Deutsche Telekom's role

The Association of Internet Providers (API) filed its complaint against ST March 13 after discovering that the monopoly had not removed the filters.

"According to random checks carried out by several Internet providers throughout Slovakia on March 12, it was confirmed that ST has not dismantled the filters," said API board of directors' head Ján Vigaš. "The frequency filters are still there. ST's refusal to respect the [PMÚ] verdict is causing increasing damage not only to Internet providers, but also to end users."


The Anti-Monopoly Office (pictured above) has ruled twice against ST. It now has another complaint to handle.
photo. Ján Svrček

Nemkyová did not answer questions as to why ST had failed to remove the filters within the 15 day window given the firm by the PMÚ. She also dismissed a request by The Slovak Spectator for an interview with a Deutsche Telekom representative in Slovakia, explaining "we do not think this an important topic."
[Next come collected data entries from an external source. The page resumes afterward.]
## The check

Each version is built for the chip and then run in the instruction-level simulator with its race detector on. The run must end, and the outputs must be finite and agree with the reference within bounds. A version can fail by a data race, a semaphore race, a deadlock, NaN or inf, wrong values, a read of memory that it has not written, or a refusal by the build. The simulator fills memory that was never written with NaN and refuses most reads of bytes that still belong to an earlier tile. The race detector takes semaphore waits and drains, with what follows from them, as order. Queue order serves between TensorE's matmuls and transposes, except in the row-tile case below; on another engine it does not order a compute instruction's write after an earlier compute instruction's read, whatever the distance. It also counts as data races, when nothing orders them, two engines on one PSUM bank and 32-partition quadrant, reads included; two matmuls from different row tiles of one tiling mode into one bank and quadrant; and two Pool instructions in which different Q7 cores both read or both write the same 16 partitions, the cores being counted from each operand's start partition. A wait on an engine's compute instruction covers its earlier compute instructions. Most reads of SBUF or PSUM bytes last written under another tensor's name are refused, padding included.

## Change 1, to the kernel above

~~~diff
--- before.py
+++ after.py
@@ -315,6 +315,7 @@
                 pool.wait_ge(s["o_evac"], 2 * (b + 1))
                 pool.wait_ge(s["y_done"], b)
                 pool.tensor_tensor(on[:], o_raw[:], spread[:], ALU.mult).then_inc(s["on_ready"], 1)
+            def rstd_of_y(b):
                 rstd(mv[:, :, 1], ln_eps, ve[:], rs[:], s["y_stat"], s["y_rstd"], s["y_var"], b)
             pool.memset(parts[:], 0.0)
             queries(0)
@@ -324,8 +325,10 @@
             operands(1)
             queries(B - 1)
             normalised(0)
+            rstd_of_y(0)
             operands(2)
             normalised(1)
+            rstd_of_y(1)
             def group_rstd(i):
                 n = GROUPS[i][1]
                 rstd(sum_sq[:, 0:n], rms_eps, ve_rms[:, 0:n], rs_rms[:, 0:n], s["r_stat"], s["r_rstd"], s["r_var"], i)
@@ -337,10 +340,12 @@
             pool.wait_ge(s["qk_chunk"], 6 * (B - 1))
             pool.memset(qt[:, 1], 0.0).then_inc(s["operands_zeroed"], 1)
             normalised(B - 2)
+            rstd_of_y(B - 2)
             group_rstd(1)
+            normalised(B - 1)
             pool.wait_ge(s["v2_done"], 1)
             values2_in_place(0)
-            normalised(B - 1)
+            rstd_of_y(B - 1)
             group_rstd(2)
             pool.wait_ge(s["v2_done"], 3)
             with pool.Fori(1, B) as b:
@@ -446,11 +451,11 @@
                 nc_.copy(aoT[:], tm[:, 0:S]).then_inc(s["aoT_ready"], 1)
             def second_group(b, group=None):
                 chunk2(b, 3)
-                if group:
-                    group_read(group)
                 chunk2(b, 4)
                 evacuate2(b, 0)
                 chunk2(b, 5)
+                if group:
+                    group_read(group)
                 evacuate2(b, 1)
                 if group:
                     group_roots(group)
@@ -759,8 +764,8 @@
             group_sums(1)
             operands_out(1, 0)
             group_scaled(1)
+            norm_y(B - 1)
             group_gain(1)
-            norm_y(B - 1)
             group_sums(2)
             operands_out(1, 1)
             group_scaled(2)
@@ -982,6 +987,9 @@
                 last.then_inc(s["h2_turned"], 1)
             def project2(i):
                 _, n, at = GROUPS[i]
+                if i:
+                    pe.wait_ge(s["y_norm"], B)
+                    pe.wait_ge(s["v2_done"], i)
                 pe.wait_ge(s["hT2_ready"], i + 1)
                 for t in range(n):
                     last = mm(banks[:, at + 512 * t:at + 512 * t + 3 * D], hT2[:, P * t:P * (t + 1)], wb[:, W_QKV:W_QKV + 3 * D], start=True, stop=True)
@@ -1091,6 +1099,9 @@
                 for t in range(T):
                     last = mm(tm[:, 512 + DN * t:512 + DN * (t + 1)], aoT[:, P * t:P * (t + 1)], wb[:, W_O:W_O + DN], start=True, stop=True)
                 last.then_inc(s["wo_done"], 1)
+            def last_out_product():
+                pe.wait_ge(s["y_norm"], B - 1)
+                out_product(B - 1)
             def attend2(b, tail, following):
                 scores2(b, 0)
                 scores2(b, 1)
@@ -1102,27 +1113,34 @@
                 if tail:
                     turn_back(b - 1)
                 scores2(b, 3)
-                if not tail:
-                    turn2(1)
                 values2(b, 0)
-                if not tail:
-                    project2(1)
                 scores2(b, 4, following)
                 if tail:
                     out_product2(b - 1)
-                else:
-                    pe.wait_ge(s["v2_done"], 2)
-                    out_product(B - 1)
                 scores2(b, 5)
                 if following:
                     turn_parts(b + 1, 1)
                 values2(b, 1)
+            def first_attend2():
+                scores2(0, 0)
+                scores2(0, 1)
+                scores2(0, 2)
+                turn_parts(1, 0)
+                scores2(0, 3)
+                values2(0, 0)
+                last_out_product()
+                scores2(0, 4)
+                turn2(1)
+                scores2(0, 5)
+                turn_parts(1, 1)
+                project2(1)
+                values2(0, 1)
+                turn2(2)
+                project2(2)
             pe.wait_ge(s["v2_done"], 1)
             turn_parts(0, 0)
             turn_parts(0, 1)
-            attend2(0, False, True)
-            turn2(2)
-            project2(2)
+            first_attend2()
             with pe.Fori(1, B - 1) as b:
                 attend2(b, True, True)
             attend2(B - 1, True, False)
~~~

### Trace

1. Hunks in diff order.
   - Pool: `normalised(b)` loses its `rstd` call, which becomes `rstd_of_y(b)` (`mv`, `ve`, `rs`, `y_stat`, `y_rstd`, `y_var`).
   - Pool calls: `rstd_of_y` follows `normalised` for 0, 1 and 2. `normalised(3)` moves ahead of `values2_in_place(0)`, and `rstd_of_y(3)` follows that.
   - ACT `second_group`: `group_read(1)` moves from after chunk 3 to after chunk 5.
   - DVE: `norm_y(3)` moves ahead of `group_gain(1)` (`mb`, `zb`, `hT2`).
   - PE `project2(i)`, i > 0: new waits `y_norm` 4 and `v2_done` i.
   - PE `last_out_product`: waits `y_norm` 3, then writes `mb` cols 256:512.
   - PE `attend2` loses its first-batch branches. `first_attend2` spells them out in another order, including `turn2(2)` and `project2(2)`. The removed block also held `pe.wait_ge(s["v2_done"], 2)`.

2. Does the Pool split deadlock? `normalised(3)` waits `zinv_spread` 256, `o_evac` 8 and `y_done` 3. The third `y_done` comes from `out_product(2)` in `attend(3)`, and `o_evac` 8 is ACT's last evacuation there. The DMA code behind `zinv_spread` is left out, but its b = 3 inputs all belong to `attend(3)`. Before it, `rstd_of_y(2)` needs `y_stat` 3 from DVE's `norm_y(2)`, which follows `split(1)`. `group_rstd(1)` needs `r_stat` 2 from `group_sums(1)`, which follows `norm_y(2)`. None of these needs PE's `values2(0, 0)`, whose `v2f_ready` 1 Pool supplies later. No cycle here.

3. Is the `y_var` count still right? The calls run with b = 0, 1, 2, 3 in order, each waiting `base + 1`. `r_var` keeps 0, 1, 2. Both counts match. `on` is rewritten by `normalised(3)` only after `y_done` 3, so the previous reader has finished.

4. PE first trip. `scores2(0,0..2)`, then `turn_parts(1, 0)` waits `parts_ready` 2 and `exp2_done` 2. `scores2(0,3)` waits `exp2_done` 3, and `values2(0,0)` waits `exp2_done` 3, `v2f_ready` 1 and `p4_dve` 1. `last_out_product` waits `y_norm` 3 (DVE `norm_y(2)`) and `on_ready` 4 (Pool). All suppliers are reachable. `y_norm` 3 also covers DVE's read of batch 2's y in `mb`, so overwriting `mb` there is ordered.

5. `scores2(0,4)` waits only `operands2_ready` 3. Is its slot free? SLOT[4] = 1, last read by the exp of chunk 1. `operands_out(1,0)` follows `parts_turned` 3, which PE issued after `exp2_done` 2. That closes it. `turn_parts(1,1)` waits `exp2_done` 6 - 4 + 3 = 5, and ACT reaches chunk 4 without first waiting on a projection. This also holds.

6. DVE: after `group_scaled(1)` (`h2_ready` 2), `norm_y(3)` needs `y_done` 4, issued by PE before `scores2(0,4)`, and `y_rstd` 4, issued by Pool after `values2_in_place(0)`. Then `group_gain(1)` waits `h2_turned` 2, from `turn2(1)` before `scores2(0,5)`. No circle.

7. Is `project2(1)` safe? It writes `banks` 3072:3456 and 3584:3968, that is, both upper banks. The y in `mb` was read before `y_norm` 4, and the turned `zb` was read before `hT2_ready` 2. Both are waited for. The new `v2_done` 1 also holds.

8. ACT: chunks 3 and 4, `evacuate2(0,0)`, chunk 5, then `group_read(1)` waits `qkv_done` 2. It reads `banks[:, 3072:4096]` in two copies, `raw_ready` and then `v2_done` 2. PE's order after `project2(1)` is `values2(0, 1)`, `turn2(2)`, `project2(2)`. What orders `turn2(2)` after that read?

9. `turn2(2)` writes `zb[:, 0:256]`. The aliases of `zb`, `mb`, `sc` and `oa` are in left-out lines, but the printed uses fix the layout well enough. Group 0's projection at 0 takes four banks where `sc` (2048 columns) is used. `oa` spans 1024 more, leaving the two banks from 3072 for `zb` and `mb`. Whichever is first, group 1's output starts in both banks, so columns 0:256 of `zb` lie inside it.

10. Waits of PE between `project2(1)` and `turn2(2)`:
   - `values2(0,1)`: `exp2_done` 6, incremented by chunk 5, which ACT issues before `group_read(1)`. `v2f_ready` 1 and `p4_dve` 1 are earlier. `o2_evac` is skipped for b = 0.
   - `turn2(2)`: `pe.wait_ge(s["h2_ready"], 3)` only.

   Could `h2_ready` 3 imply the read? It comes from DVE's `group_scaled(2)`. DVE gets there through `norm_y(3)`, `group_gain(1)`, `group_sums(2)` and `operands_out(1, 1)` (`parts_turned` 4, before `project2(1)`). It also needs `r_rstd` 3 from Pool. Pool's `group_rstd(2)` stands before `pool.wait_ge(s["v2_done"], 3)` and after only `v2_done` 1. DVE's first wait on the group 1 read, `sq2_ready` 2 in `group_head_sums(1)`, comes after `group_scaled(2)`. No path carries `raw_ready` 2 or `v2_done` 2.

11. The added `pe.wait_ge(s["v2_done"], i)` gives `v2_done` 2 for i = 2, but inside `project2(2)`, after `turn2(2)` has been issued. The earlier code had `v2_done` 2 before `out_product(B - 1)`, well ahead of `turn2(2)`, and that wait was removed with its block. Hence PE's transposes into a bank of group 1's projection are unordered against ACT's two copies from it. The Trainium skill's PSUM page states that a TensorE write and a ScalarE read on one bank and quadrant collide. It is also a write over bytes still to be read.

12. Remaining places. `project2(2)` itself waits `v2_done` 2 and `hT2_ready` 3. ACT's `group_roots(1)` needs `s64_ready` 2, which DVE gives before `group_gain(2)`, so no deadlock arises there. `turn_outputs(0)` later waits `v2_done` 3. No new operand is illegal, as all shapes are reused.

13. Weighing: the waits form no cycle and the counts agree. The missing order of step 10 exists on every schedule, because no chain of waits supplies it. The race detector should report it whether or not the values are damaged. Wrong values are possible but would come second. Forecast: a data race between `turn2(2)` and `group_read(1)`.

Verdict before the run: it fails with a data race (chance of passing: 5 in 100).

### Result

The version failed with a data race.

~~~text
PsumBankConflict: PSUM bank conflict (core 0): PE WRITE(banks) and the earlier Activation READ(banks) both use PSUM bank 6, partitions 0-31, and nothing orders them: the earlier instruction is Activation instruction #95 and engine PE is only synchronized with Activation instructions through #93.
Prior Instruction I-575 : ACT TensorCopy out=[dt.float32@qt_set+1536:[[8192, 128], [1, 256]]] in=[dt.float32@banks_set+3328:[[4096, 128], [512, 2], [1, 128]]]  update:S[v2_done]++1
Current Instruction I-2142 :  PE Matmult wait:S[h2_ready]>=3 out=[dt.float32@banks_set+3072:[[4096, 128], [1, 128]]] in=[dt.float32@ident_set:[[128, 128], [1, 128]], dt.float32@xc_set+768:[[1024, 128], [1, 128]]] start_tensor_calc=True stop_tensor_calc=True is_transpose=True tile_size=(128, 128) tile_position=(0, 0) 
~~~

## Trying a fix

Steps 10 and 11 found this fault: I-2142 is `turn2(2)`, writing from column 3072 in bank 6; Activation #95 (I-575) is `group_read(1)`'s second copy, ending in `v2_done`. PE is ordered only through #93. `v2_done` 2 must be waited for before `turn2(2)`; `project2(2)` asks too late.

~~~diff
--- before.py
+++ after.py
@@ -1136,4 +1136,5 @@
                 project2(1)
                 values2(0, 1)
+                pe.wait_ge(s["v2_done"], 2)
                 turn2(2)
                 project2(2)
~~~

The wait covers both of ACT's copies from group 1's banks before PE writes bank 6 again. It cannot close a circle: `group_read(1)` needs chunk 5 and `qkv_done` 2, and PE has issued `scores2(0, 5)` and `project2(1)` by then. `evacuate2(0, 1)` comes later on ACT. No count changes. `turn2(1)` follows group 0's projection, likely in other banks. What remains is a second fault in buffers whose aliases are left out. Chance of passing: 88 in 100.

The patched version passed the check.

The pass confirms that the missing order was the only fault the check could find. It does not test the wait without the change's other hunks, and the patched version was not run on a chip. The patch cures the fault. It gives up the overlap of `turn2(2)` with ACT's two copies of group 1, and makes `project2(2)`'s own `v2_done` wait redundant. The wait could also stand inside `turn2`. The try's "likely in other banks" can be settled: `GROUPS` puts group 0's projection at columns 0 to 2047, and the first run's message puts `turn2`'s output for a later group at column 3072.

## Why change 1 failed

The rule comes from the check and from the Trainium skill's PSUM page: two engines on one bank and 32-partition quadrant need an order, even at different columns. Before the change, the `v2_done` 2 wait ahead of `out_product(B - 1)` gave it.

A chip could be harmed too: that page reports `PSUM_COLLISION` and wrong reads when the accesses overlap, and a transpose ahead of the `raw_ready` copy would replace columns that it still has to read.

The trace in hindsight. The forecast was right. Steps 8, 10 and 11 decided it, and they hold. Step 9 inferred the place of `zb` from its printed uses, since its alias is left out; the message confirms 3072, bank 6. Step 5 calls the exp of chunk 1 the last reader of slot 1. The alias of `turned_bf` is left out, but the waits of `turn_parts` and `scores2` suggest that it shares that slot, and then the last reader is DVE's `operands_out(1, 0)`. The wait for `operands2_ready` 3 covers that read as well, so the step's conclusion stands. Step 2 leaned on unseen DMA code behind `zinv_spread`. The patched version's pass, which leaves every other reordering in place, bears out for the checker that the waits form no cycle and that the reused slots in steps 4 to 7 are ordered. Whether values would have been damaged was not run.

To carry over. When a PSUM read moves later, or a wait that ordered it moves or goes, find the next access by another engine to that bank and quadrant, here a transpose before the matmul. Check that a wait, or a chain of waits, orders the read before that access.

"We did not expect that a company like Deutsche Telekom would come into Slovakia and just ignore the law and the decisions of the PMÚ," added API member Marian Durkovič. "This is a big surprise. They have to respect the law here, and we will focus all our energy on forcing them to recognise the existing laws and regulations."

Telecoms insiders said that Deutsche Telekom's uncooperative approach to the PMÚ was both curious and unprecedented; some added, however, that its actions were not entirely unexpected.
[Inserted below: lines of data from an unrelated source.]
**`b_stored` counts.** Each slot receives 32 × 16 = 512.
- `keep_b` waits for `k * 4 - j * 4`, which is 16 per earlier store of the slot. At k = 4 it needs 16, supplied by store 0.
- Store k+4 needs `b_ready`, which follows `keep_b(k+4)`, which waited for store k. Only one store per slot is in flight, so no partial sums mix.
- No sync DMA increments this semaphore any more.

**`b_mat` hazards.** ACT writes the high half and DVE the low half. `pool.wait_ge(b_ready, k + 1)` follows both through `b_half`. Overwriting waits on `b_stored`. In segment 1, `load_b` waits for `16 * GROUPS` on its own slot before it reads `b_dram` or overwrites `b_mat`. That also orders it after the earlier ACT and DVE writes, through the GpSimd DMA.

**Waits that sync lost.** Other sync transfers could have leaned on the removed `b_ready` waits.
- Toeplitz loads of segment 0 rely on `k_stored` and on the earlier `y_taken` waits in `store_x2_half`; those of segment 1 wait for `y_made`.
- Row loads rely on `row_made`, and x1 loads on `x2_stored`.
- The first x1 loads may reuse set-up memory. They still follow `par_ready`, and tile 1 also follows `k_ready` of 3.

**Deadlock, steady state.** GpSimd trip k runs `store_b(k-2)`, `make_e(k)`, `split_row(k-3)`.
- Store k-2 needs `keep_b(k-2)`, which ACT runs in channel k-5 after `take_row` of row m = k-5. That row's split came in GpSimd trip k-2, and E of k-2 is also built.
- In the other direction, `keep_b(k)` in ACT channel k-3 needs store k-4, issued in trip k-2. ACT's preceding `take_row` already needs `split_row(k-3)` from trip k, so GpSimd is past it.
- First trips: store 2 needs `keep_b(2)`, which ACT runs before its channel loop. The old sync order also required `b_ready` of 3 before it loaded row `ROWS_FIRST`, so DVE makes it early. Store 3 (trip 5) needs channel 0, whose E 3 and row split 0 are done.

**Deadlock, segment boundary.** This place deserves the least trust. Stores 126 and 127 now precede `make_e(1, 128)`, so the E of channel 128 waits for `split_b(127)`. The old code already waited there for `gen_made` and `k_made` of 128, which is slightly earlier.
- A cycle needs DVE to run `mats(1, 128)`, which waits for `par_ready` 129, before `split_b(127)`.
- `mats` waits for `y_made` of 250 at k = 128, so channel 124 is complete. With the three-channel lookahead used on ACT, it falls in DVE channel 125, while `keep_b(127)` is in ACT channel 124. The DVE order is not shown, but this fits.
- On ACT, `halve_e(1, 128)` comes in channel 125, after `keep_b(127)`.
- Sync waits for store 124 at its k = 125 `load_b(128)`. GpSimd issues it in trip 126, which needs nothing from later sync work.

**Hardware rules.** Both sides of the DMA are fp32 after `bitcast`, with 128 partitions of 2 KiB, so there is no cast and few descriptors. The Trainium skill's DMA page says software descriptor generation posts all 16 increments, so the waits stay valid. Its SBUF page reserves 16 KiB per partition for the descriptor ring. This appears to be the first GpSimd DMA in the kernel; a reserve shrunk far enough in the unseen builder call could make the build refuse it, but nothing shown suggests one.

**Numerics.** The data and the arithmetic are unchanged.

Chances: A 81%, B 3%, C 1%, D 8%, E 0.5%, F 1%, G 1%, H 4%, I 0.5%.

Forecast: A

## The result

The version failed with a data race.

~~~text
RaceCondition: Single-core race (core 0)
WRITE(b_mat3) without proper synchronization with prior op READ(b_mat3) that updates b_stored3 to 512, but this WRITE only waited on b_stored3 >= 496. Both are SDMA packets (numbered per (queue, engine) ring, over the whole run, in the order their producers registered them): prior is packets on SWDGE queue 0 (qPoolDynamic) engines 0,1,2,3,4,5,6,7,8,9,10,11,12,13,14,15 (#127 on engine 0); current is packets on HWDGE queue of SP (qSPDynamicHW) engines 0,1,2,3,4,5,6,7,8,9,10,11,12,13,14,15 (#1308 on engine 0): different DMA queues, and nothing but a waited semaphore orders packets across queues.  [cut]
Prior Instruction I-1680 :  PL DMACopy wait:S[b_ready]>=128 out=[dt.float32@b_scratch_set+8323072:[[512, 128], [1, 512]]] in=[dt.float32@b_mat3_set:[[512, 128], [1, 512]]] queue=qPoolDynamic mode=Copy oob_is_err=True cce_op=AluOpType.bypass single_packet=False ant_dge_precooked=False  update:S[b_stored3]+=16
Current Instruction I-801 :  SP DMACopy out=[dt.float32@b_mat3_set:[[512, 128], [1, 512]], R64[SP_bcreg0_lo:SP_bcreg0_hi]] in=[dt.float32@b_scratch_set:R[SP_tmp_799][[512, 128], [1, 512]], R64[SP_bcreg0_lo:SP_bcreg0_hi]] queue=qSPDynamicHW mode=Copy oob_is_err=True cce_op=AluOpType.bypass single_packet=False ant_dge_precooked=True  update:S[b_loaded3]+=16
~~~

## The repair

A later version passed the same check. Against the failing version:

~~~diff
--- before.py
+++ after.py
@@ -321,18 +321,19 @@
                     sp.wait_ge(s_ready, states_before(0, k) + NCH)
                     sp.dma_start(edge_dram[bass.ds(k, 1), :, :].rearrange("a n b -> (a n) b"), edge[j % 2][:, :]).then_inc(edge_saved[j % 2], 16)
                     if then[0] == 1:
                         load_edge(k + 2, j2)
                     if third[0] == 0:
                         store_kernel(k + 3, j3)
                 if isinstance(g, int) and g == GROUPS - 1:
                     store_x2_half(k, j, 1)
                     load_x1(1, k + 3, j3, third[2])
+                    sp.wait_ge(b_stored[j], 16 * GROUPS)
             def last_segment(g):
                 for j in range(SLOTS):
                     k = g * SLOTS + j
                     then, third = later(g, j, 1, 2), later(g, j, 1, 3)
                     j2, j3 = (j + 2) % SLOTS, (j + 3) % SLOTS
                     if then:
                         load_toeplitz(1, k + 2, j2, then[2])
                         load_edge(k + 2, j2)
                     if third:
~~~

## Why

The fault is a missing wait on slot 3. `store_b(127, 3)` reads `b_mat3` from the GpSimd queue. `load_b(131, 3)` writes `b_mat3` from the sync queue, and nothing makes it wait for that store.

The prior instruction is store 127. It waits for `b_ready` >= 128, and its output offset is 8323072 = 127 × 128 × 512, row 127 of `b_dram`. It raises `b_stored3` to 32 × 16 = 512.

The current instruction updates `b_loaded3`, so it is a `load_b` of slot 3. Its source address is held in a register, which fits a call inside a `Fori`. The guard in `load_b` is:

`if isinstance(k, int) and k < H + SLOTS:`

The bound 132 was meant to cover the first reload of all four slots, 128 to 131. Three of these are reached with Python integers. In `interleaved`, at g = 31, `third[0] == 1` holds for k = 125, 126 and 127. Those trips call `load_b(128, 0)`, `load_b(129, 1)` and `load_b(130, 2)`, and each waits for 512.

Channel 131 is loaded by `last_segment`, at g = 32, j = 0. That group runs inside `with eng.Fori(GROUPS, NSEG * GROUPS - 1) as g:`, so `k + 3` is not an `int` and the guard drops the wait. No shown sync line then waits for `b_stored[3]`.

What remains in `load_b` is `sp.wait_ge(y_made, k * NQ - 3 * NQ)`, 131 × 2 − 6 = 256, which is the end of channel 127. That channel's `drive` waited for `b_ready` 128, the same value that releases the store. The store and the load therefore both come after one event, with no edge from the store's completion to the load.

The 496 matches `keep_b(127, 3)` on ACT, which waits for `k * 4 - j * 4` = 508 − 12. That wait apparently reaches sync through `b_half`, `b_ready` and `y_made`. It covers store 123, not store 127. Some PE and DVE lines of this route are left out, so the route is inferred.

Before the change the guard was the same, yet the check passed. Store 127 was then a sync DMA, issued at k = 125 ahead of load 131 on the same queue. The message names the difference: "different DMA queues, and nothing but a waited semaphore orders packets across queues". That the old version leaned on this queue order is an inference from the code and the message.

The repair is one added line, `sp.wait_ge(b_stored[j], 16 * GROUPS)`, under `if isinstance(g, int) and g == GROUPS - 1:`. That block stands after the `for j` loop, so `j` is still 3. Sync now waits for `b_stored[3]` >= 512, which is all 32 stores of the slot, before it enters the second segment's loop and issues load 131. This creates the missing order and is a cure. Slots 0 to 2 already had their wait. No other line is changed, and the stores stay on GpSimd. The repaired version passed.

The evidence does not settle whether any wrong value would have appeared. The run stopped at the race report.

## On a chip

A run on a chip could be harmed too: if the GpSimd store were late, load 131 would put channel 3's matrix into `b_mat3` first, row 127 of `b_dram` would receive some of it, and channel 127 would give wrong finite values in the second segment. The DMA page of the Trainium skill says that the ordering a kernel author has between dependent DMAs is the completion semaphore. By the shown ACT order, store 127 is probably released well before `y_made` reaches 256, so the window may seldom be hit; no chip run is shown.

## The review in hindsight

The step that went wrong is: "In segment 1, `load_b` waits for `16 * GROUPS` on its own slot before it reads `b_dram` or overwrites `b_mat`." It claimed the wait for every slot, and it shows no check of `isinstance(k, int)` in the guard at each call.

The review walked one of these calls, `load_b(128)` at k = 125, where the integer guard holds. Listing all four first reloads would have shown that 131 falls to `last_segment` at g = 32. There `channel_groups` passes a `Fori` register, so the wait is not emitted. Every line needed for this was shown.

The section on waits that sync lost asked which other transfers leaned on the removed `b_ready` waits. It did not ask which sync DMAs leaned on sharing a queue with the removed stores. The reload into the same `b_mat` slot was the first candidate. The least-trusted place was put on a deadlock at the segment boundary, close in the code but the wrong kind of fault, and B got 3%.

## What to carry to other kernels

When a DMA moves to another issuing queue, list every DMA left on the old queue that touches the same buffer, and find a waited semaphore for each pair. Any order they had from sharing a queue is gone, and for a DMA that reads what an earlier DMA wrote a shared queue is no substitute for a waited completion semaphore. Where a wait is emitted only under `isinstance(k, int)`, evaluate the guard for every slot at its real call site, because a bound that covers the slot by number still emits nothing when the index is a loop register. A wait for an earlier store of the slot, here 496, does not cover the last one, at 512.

"If I were in their shoes... I don't know if I'm surprised," said Dag Ole Storrosten, Managing Director of Internet Provider Nextra, who has worked in the telecom sector in various European cities as well as the US. "They would like to challenge rulings and test the limits, they are checking what reactions will come.

"It's not an easy process when an incumbent [i.e. ST] is defending its interests, although I have never seen this type of reaction [refusing to follow the PMÚ's decision] before," he said. "Most incumbents try to prolong [the issuance of] decisions, but then they act accordingly once the decision has been issued."

Boris Kostík, a telecom analyst with Bratislava brokerage house Slávia Capital, said: "ST should remove the filters. It's quite strange that they haven't, and I don't know what their [Deutsche Telekom's] aims are. But since Deutsche Telekom is the majority owner, they are responsible for accepting the decision. What they are doing is not correct."

PMÚ Director Peter Cech added that since the privatisation of ST, he had been disappointed with the lack of "a more active approach" by the foreign investor.

"Let me just say that since the fusion occurred, we are not quite clear on [ST's] internal structure. Before it was clear," Cech said. "It seems to us that some of the problems that exist now were inherited from the previous era, when ST didn't have Deutsche Telekom. We expected to see a certain change in attitude.

"We would have expected a more active approach by the foreign investor," he continued. "We hope [this more active approach will come]. But I still miss identifiable activity - if something has happened or not, what stage it's at, it they've done everything they were supposed to, if all posts have been filled and so on. That is of course an internal company matter, but it seems to us there could be more activity from their side."

Stunted Internet growth

As the battle between the API and ST continues, Internet usage in Slovakia remains low. Local providers say the roots of such low usage lie in ST's high prices.

Surveys conducted by the Focus agency in September 1998 suggested that 22.8% of Slovaks polled "do not know what the Internet is" as of, while 62.6% had "heard or read about it, but do not have access to it." Moreover, only 2.4% of respondents said they used the Internet regularly.

"Their [ST's line rental] prices are so expensive that few people in Slovakia can afford to use the Internet," said the API's Durkovič. "This hurts advertising on the Internet, and keeps usage low so that today we have the lowest penetration rate [percentage of population with Internet access - 14.5%] of all the Visegrad Four countries [the Czech Republic, Poland, Hungary and Slovakia]. Prices for Internet access are not expensive, but the lines [used for Internet access] are more expensive than in EU countries. ST is the main barrier to Slovakia's Internet growth and development. It's terrible. They are hurting the whole country."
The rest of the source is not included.